═══ Material supplied ═══

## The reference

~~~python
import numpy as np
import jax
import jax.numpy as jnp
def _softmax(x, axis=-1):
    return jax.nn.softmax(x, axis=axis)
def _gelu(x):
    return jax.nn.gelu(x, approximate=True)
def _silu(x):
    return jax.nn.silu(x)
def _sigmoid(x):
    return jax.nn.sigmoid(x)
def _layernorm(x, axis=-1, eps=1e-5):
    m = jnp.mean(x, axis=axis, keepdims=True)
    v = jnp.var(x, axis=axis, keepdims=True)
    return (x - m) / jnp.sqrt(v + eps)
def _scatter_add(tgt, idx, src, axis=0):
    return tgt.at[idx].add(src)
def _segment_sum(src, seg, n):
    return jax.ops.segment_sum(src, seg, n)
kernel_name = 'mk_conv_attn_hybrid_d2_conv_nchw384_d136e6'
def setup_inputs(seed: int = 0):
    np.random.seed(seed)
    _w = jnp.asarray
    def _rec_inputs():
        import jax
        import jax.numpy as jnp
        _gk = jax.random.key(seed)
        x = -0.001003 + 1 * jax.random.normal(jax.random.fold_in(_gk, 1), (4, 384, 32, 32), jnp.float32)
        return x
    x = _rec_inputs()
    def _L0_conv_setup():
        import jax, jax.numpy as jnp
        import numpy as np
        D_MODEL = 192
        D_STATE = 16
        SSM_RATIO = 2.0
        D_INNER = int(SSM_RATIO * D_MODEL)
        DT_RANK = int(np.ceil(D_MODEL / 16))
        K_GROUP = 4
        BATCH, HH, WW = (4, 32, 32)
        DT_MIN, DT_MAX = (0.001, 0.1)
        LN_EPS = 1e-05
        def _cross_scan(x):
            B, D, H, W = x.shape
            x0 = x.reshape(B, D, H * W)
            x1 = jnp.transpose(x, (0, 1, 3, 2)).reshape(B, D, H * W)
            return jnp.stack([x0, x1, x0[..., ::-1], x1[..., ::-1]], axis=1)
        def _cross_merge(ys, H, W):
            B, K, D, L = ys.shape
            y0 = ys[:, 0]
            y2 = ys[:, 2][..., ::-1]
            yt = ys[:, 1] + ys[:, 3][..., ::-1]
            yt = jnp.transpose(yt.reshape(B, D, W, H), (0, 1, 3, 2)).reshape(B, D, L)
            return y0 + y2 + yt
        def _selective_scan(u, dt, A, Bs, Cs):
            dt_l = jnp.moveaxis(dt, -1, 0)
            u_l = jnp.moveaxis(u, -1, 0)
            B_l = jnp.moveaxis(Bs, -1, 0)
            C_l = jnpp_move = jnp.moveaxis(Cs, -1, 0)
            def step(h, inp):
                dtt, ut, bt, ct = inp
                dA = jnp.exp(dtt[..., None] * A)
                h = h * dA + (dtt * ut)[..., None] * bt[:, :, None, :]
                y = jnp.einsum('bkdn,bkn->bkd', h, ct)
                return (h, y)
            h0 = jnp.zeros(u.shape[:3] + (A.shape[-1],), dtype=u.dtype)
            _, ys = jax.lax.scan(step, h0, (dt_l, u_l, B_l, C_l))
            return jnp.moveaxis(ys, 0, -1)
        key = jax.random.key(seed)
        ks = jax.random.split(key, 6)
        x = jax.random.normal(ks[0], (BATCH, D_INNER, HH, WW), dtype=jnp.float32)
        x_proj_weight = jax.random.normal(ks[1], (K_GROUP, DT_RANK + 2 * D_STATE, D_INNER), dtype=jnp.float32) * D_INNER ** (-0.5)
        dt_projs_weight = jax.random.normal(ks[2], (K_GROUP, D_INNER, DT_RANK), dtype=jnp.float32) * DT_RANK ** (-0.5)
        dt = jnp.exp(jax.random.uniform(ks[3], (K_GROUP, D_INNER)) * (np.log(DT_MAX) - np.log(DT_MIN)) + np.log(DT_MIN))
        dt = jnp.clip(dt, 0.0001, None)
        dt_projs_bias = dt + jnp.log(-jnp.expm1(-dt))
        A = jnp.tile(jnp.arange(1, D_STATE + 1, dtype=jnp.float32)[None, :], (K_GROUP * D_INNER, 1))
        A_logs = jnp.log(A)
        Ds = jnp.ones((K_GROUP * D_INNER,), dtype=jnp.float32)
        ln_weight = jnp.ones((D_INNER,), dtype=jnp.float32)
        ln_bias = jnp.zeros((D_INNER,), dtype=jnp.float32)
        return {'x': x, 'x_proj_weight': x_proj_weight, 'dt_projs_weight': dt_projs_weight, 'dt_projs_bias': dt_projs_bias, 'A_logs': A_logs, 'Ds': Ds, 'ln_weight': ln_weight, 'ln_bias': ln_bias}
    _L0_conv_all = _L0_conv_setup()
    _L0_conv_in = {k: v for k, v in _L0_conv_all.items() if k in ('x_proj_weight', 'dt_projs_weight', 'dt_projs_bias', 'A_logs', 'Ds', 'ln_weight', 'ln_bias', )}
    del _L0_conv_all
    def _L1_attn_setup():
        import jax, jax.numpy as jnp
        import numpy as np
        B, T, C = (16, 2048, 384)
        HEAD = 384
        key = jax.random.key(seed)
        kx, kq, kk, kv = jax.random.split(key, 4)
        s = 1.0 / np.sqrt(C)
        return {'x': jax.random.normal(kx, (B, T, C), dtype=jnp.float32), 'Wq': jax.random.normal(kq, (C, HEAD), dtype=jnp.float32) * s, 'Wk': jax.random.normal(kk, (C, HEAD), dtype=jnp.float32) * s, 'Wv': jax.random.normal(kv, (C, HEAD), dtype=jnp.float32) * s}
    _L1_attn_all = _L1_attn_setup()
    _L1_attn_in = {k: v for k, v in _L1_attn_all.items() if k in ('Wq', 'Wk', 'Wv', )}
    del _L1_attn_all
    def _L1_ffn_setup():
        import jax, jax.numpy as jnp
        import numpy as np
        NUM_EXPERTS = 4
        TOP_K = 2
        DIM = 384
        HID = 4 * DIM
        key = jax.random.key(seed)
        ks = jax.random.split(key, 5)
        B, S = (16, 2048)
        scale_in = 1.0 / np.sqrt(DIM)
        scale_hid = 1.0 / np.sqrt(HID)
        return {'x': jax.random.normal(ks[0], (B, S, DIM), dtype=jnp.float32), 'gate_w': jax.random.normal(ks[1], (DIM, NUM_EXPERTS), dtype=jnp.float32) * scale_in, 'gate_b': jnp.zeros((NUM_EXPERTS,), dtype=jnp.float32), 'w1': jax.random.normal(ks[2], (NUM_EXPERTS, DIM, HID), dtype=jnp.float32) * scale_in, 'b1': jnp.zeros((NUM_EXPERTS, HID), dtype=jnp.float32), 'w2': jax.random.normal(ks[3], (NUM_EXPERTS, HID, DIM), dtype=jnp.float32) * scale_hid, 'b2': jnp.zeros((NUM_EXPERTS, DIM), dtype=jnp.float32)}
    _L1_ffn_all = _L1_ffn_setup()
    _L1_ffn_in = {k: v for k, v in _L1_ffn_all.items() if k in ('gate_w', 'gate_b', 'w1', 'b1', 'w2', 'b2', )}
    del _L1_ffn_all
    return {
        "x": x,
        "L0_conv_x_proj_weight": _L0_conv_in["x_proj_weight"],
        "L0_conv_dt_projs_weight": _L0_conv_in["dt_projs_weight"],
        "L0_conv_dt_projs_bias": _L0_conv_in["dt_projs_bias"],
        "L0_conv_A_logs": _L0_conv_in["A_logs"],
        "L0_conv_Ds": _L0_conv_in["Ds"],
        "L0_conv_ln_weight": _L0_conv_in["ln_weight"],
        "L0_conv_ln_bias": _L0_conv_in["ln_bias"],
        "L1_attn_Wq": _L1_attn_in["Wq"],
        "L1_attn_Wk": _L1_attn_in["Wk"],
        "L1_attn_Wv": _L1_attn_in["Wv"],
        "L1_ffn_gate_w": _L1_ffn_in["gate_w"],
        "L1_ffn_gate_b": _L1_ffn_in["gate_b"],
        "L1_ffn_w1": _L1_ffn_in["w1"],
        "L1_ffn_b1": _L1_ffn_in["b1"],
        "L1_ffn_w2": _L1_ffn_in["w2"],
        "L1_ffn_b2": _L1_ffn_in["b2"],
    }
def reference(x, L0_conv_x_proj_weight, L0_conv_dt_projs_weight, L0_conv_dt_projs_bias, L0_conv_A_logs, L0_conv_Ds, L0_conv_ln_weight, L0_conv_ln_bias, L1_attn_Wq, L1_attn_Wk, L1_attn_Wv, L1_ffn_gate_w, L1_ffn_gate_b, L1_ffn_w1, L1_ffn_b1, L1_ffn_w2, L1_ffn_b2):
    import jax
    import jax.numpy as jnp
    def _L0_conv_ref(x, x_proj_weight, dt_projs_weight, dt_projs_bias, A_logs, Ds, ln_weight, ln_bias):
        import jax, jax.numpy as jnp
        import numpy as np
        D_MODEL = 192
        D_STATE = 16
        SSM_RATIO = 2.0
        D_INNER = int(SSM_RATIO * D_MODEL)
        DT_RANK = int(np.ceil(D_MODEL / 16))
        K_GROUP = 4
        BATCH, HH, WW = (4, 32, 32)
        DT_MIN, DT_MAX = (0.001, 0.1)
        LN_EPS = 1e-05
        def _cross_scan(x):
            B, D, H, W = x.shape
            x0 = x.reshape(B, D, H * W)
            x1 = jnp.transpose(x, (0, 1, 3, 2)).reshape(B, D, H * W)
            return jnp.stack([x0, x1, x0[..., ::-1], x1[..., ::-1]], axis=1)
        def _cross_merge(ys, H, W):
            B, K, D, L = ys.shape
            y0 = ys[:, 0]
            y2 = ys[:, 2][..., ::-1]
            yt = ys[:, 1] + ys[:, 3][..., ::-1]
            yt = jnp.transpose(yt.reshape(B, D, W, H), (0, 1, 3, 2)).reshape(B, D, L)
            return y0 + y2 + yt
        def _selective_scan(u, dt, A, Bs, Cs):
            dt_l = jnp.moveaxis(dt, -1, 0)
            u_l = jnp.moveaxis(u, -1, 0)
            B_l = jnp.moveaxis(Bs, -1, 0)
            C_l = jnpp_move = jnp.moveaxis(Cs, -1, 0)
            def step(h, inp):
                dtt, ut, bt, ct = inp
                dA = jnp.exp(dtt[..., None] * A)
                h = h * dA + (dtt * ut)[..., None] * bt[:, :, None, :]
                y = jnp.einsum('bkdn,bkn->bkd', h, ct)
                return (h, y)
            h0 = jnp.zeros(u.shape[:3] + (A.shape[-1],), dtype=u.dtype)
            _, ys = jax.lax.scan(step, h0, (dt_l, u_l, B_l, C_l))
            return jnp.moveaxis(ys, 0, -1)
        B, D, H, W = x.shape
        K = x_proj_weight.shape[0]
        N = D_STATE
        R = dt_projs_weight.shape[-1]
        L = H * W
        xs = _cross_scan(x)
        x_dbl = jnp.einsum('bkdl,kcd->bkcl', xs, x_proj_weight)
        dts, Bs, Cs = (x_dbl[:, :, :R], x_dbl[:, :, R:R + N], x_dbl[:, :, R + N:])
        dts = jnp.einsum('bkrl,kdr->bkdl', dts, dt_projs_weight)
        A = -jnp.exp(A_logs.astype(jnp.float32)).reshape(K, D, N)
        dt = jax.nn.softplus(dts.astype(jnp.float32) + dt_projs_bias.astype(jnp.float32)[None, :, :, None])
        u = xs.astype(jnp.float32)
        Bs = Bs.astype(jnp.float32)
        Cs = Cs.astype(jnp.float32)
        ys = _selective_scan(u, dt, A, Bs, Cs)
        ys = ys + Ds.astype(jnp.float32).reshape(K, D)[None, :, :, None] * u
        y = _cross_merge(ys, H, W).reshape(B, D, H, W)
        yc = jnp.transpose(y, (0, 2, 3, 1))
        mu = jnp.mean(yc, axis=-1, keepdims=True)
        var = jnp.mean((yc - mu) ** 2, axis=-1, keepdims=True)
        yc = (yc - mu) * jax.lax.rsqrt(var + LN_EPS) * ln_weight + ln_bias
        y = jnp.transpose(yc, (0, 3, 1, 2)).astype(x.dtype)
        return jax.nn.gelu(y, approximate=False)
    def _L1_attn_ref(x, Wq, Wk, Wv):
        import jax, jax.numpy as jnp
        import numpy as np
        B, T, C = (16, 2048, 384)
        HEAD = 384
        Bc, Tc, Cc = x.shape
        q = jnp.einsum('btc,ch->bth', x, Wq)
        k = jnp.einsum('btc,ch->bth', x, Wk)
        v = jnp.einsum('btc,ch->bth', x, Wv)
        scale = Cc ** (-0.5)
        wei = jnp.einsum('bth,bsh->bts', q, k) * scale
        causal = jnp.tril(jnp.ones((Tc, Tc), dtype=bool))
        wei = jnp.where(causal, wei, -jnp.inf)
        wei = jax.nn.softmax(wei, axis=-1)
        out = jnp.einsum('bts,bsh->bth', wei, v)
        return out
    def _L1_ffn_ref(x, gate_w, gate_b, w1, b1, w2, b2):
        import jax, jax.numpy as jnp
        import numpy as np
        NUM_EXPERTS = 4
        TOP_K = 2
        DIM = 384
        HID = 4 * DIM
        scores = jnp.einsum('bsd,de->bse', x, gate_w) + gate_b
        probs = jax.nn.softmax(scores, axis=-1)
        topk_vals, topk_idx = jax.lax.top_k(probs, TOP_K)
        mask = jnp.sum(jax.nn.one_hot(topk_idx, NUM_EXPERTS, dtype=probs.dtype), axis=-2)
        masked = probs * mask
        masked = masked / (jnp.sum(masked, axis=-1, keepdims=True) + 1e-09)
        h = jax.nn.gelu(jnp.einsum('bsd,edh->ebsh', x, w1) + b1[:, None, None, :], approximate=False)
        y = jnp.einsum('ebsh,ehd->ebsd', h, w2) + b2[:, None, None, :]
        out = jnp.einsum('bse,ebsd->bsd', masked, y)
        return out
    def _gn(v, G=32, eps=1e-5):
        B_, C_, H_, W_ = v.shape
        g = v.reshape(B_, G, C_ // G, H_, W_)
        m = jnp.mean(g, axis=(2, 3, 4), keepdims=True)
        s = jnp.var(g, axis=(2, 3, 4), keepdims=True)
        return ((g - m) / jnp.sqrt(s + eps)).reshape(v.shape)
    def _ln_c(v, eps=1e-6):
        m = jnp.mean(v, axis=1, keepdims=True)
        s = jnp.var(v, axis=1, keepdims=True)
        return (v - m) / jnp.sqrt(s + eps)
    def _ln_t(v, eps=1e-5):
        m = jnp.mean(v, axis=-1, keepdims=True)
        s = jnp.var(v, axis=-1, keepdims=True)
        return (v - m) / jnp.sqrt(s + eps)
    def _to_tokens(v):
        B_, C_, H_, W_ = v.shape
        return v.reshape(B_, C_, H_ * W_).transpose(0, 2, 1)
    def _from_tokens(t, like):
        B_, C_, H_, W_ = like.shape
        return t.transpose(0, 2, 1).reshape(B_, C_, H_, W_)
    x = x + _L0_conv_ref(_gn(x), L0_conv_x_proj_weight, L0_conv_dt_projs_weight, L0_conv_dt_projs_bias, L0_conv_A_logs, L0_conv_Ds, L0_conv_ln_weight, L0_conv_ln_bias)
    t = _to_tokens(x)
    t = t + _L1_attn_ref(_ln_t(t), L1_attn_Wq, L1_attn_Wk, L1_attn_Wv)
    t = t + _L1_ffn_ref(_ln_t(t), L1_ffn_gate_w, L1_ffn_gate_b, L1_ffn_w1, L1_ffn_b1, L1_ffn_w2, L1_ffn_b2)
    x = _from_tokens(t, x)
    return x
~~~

═══

What is needed is each line of the entries that contains the word "None".

                dA = jnp.exp(dtt[..., None] * A)
                h = h * dA + (dtt * ut)[..., None] * bt[:, :, None, :]
        dt = jnp.clip(dt, 0.0001, None)
        A = jnp.tile(jnp.arange(1, D_STATE + 1, dtype=jnp.float32)[None, :], (K_GROUP * D_INNER, 1))
                dA = jnp.exp(dtt[..., None] * A)
                h = h * dA + (dtt * ut)[..., None] * bt[:, :, None, :]
        dt = jax.nn.softplus(dts.astype(jnp.float32) + dt_projs_bias.astype(jnp.float32)[None, :, :, None])
        ys = ys + Ds.astype(jnp.float32).reshape(K, D)[None, :, :, None] * u
        h = jax.nn.gelu(jnp.einsum('bsd,edh->ebsh', x, w1) + b1[:, None, None, :], approximate=False)
        y = jnp.einsum('ebsh,ehd->ebsd', h, w2) + b2[:, None, None, :]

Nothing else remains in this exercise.